Sunday 14 October 2012

Review - Taken 2



On a professional scale, I know I wouldn’t make a very good film critic. Not because I lack the knowledge of the Kermodes or the know-how of Tarantinos, but because I almost always find some way to appreciate a movie. All it really takes is for some semblance of the will to please its audience and I can come away from most flicks pleased as punch. This year alone I’d have raved about Battleship’s hilarious self-aware humour amidst a dull blockbuster, or Lockout’s almost-parody of Bruce Willis films in a fantastically crap, straight-to-DVD-worthy flick. I’d have given Safe House fairly decent marks for the appearance of Ryan Reynolds alone.


Taken, the 2008 action-fest starring Liam Neeson was very much one of those cases, thanks to its unapologetic shallowness, its realisation of Neeson as a hardcore action star and its glorious violence. Never has such a simple-minded thriller made itself out to be something so much more, and the ignorance it had in thinking that gave you a smile all the way through. Its sequel, Taken 2, is not the kind of film where I can be so forgiving.

The plot for any entry in the Taken franchise (as I’m going to assume the inevitable third and fourth with a team up with Justin Long won’t deviate) is that Bryan Mills (Neeson) goes to a foreign country where either A. Bryan himself B. his wife (Famke Jessen) C. his daughter (Maggie Grace) or D. all of the above get snatched up by baddies. In this case it’s option D, as the relatives of the baddies from the original come looking for revenge after Bryan slaughters them for trying to sell his daughter to the sex trade.

The shallow plot is not the problem – as far as I’m concerned the film doesn’t even need to waste its time getting to the point where Neeson gets punchy. The problem is the punchy.
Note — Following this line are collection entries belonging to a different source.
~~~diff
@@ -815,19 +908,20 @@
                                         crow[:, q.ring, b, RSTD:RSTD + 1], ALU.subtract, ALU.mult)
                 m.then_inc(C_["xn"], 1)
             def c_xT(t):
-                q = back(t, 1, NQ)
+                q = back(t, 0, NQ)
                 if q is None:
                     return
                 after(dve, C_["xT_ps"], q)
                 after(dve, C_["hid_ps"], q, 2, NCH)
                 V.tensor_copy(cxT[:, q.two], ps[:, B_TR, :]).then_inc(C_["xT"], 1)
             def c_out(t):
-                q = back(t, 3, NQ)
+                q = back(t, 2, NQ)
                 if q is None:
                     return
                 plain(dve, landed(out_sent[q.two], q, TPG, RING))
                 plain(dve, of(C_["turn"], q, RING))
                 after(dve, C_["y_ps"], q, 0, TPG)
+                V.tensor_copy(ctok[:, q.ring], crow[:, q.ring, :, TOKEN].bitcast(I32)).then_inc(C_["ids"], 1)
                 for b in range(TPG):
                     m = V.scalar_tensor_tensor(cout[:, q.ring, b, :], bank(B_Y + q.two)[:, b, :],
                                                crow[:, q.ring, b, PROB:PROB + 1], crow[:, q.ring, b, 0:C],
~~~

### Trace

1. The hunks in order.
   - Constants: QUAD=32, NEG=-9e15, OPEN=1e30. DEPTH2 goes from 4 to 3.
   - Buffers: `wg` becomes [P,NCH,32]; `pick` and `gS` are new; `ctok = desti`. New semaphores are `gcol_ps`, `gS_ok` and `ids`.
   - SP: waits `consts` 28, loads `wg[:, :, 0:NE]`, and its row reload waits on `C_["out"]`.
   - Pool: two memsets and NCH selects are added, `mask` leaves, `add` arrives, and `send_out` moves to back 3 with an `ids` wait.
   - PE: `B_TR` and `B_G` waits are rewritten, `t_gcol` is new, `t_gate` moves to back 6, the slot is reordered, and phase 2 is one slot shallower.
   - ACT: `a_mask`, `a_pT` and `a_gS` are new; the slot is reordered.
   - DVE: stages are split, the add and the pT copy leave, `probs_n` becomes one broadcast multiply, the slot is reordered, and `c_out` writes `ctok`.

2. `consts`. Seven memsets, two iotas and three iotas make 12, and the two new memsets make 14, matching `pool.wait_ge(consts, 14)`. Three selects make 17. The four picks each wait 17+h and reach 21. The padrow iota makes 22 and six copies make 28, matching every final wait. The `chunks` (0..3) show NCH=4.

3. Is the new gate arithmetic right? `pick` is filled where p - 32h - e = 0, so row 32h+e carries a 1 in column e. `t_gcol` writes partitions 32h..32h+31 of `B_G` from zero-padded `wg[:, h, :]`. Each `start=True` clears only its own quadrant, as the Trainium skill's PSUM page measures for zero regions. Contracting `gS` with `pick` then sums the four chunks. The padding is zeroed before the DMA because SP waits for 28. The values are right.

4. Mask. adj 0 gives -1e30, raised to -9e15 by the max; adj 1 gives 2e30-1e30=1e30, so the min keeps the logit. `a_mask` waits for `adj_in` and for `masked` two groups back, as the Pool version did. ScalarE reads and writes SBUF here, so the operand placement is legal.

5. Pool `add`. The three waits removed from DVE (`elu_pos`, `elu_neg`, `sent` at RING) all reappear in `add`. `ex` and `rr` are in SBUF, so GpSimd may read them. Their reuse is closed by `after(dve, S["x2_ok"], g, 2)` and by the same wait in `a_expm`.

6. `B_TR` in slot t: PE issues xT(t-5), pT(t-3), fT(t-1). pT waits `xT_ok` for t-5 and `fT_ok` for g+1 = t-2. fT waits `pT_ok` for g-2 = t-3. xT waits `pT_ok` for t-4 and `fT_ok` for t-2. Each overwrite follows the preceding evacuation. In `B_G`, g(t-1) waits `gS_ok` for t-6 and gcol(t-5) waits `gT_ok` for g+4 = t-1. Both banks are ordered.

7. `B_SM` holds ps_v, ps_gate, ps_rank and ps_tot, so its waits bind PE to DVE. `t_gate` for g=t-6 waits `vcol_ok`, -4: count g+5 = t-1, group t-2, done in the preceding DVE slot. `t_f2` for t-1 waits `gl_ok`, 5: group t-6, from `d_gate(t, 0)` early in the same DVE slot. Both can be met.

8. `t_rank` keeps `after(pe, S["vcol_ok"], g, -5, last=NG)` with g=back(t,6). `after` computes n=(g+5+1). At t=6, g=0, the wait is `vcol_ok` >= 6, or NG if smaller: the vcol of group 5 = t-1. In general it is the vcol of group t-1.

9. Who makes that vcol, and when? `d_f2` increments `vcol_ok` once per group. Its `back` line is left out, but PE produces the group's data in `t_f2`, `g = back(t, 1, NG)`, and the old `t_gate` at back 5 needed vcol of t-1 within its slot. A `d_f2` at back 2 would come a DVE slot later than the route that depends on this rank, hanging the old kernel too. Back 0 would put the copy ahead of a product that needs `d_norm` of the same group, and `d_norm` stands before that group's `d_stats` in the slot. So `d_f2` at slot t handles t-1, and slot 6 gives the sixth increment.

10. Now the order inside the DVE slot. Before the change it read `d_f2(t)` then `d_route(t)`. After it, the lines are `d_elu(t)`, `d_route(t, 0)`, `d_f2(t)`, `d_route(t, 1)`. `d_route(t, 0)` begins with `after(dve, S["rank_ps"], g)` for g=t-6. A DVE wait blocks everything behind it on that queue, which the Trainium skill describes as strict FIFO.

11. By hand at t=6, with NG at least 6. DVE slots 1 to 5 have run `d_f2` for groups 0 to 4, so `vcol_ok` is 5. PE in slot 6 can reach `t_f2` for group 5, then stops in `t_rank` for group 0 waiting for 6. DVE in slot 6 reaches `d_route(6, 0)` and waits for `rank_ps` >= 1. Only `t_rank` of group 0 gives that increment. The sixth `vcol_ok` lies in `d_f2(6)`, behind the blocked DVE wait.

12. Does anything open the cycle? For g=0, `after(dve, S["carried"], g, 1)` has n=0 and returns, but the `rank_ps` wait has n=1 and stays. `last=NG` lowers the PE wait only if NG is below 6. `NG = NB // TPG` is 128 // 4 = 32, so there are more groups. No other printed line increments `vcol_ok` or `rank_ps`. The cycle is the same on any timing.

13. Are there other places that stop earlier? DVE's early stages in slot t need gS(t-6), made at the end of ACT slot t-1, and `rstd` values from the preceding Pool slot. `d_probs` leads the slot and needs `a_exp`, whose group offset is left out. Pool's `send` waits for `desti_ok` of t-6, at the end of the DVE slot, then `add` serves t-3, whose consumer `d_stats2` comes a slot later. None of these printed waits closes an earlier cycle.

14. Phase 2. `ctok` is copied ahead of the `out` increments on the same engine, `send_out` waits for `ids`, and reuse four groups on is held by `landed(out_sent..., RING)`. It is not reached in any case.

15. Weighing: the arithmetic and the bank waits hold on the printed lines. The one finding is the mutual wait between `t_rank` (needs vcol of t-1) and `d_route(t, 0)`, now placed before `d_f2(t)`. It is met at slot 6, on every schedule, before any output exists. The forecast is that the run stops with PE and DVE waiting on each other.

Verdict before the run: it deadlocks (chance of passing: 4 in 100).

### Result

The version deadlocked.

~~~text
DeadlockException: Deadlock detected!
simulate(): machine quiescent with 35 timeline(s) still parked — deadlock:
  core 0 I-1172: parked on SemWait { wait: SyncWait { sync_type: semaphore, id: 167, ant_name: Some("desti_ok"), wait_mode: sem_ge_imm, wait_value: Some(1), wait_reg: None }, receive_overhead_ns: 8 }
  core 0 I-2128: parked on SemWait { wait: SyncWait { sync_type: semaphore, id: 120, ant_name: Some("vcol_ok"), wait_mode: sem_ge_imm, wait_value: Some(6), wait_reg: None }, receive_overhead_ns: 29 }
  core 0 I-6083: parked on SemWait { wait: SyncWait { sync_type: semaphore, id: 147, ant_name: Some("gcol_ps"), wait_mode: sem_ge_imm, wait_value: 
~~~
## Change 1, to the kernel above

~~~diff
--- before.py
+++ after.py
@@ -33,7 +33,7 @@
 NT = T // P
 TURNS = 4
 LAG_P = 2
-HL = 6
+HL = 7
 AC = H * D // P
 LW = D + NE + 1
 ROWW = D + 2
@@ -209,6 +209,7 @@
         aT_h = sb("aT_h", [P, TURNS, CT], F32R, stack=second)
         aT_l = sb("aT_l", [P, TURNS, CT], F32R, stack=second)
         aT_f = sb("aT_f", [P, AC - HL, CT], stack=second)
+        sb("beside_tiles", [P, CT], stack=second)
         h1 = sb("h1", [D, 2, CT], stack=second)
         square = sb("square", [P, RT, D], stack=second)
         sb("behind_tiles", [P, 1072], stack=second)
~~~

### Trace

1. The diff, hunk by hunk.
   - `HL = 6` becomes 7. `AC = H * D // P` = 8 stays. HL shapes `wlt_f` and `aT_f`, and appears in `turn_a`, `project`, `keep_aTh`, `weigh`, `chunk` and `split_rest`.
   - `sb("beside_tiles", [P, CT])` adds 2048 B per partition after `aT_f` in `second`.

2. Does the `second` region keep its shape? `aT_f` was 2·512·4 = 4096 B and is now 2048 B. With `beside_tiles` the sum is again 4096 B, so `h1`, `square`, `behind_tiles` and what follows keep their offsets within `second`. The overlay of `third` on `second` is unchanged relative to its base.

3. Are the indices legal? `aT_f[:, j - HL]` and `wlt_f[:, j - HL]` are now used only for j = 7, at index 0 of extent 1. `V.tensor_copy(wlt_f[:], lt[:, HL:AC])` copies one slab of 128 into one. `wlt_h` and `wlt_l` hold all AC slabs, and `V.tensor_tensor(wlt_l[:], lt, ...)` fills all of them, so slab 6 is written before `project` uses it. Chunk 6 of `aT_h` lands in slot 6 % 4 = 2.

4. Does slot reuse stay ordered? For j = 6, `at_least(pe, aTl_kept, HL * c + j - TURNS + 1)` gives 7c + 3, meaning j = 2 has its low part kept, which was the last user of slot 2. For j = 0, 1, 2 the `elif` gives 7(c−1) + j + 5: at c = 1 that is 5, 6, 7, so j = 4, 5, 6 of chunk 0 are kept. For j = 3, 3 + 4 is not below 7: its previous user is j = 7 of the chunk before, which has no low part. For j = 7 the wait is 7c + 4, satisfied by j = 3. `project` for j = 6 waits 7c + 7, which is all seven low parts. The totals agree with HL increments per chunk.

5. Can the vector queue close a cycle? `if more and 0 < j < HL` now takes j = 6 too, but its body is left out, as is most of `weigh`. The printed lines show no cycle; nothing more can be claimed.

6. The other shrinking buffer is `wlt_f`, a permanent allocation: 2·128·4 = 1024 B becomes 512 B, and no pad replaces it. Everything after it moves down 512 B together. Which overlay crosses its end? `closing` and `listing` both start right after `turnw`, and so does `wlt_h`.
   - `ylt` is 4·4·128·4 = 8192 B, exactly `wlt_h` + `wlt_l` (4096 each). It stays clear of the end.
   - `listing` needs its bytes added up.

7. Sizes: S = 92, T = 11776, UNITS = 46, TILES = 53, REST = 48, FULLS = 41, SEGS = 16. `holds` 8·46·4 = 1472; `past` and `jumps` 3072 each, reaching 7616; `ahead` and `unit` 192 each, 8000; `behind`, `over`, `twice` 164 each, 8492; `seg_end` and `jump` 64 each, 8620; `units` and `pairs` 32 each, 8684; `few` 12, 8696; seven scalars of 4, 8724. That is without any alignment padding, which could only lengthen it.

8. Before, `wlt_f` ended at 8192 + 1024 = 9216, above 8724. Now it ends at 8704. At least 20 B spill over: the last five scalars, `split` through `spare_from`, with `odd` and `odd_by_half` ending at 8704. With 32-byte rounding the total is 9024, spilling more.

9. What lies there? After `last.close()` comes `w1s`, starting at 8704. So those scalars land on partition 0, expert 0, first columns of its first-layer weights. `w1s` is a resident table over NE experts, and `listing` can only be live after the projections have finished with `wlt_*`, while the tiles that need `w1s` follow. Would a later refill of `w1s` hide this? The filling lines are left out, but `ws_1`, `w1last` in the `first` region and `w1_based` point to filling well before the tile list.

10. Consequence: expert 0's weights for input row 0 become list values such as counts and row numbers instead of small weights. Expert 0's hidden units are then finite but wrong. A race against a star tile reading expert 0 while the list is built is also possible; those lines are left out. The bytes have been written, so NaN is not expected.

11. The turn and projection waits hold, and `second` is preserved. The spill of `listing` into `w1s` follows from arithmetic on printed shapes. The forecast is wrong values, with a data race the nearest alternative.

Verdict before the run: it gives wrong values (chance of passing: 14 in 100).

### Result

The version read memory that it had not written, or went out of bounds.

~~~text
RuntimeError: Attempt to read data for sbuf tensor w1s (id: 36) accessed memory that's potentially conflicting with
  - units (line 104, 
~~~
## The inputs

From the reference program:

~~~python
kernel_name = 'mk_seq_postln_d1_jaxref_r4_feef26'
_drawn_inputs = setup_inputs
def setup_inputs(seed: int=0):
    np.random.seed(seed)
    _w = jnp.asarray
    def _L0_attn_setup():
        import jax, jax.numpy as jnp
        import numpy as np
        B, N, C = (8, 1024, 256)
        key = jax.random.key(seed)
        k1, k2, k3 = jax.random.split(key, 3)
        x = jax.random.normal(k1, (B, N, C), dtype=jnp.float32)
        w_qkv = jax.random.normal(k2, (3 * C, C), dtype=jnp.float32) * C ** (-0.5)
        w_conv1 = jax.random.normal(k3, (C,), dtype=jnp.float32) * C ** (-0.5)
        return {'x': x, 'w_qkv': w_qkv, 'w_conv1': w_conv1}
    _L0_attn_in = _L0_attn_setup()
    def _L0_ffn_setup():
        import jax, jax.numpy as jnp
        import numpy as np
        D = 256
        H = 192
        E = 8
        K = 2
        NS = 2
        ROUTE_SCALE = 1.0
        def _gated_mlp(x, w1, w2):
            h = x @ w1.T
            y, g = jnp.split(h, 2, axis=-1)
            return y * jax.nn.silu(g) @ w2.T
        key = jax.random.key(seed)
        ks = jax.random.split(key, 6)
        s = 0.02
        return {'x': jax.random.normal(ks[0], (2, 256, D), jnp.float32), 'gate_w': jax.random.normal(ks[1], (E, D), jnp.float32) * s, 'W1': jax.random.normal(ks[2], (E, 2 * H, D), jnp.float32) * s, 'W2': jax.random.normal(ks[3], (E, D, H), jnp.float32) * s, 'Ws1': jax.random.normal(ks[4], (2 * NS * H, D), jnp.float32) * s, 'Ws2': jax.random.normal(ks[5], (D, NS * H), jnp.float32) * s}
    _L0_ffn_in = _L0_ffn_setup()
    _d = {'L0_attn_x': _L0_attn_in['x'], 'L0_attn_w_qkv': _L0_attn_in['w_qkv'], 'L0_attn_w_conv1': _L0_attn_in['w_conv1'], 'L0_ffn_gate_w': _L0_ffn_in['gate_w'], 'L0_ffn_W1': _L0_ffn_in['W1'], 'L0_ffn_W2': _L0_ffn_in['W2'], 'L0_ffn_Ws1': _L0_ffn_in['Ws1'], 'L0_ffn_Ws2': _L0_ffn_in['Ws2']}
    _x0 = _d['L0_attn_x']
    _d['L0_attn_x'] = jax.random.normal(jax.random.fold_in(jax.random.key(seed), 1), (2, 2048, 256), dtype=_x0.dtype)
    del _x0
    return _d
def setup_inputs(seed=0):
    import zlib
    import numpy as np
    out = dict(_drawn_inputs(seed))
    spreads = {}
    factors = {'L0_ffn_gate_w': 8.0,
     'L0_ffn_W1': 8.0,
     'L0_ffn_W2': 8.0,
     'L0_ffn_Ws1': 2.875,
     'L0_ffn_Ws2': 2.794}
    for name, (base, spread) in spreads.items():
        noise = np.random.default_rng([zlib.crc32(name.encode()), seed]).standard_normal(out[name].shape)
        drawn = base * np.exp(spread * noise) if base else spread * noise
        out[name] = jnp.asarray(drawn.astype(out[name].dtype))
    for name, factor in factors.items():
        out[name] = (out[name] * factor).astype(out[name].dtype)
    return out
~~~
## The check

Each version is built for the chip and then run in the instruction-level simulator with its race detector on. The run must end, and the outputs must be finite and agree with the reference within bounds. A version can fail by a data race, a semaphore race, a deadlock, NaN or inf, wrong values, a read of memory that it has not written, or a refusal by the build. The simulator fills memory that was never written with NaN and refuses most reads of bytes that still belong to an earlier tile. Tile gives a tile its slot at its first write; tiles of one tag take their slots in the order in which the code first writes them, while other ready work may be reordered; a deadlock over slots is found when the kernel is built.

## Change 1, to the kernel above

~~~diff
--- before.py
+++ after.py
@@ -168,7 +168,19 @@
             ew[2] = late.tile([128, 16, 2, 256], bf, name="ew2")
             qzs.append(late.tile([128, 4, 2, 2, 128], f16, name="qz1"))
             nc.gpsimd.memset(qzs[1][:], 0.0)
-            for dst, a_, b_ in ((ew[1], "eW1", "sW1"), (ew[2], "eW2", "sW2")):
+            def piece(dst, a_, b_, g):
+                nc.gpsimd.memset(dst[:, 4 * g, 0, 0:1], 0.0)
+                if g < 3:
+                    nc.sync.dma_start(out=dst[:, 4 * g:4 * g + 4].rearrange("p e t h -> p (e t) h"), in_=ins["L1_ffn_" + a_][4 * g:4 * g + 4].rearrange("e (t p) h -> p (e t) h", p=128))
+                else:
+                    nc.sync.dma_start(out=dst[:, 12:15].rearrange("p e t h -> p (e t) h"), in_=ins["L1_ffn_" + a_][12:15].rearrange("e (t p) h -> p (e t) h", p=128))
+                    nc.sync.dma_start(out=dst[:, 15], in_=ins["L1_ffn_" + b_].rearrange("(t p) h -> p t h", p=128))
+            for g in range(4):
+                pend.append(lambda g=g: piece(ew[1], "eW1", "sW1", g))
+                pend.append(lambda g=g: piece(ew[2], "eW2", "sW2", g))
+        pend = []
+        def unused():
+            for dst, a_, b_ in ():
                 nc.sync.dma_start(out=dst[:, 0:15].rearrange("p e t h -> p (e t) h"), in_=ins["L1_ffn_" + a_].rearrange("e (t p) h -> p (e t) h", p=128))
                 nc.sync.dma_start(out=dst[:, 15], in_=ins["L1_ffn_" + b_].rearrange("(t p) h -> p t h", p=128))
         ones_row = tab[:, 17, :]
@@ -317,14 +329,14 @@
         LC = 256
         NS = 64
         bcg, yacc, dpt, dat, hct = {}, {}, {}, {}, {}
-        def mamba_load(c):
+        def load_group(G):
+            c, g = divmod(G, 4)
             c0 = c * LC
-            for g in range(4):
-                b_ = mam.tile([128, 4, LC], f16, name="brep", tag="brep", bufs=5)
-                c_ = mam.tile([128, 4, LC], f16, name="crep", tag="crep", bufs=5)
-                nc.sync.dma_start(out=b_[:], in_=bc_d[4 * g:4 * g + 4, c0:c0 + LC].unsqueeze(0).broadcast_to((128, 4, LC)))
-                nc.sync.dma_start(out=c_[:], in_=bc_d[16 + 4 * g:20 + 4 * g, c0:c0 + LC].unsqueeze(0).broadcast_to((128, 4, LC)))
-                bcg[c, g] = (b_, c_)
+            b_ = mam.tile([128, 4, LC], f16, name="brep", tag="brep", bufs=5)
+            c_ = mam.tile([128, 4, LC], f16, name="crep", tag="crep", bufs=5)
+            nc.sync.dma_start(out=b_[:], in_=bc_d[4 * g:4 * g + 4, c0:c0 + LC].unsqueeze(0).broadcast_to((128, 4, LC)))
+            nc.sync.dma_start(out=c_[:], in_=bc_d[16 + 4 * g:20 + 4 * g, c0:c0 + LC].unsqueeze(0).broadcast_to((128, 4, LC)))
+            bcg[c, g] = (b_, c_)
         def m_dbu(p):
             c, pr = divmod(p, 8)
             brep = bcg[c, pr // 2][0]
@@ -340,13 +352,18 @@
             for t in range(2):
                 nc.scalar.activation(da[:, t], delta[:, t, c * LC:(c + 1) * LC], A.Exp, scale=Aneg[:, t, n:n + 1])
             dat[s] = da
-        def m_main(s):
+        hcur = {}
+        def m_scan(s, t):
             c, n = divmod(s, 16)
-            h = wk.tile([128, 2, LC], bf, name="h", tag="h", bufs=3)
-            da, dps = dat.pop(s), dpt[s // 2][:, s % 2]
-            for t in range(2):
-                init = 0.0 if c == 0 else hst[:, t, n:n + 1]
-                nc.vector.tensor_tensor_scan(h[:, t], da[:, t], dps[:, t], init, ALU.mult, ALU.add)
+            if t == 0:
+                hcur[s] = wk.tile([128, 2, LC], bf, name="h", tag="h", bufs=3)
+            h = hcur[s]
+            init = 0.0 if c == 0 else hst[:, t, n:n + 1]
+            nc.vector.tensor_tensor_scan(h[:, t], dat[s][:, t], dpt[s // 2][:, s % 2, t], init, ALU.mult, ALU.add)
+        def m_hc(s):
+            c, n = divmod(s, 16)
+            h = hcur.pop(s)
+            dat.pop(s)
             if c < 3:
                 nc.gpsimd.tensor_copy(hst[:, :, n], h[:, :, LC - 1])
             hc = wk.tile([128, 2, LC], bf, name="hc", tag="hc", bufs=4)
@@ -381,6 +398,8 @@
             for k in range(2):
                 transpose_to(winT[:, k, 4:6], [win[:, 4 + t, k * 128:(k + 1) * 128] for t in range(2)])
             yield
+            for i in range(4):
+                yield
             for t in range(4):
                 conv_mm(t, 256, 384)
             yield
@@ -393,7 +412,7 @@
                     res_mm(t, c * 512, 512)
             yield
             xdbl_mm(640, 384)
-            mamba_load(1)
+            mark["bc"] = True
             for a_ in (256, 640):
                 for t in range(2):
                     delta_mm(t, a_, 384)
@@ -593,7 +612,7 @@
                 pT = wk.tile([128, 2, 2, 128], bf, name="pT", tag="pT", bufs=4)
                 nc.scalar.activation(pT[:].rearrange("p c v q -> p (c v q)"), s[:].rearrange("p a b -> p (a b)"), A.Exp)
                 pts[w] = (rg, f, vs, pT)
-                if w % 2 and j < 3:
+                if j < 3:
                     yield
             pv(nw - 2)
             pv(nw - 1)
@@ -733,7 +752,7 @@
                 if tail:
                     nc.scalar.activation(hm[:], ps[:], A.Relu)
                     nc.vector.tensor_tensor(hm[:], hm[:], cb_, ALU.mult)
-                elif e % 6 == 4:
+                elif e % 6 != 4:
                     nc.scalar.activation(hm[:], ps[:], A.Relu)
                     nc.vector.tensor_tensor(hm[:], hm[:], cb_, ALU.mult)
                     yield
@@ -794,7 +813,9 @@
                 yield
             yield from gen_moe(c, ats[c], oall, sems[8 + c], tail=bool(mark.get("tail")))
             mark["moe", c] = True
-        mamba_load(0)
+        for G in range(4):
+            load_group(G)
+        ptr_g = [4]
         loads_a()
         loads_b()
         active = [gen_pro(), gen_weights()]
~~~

It’s just not… punchy (see first sentence of review).

Taken 2 is a cold, calculated action film, and not just in terms of its bland content, but in its budget and economics. The BBFC has (somewhat generously) awarded it a 12A certificate to get the kids in on the money train, meaning much of the violence is edited down or simply cut away. Meanwhile the action that takes up three quarters of the movie is some of the least ambitious you’ll ever see. Most of it involves Leeson walking with no real urgency down a corridor, and shooting an imbecile before they shoot him, rinse and repeat. Doing so, he manages to look so bored you’d think saving his wife and kid were a Sunday afternoon chore. Any hand-to-hand action is made ugly and confusing by terrible camera work, and the only villain in the entire film that can last more than five seconds against the might of Qui-Gon-Jinn is a chubby, tiny, tracksuit-wearing henchman.

It’s still got that same smiling idiocy of the original (the kind where a sexually-abused, sex-trafficked girl gets over it by having singing lessons from a pop star after Daddy’s murdered everyone), but it ends up working against the movie amidst the dreary dullness of the ‘action’. Taken was dumb fun, Taken 2 only manages to be really, excruciatingly dumb. It feels like this was a script originally called ‘Ready Salted – The Film’ and switched out the name with Taken 2 to make the $$$.

And that’s all that Taken 2 is – the most unapologetic cash-in 2012 has seen, bearing none of the charm or cheap thrills that made the first tick. It’s as bland as it is boring. And, even for me, that really is unforgiveable.  

1 comment:

  1. It’s exactly the same type of stuff the second go around, except with more of it. More action, more running, more shooting, and most of all, more Liam Neeson kicking ass. That’s all I really needed. Nice review Jamie.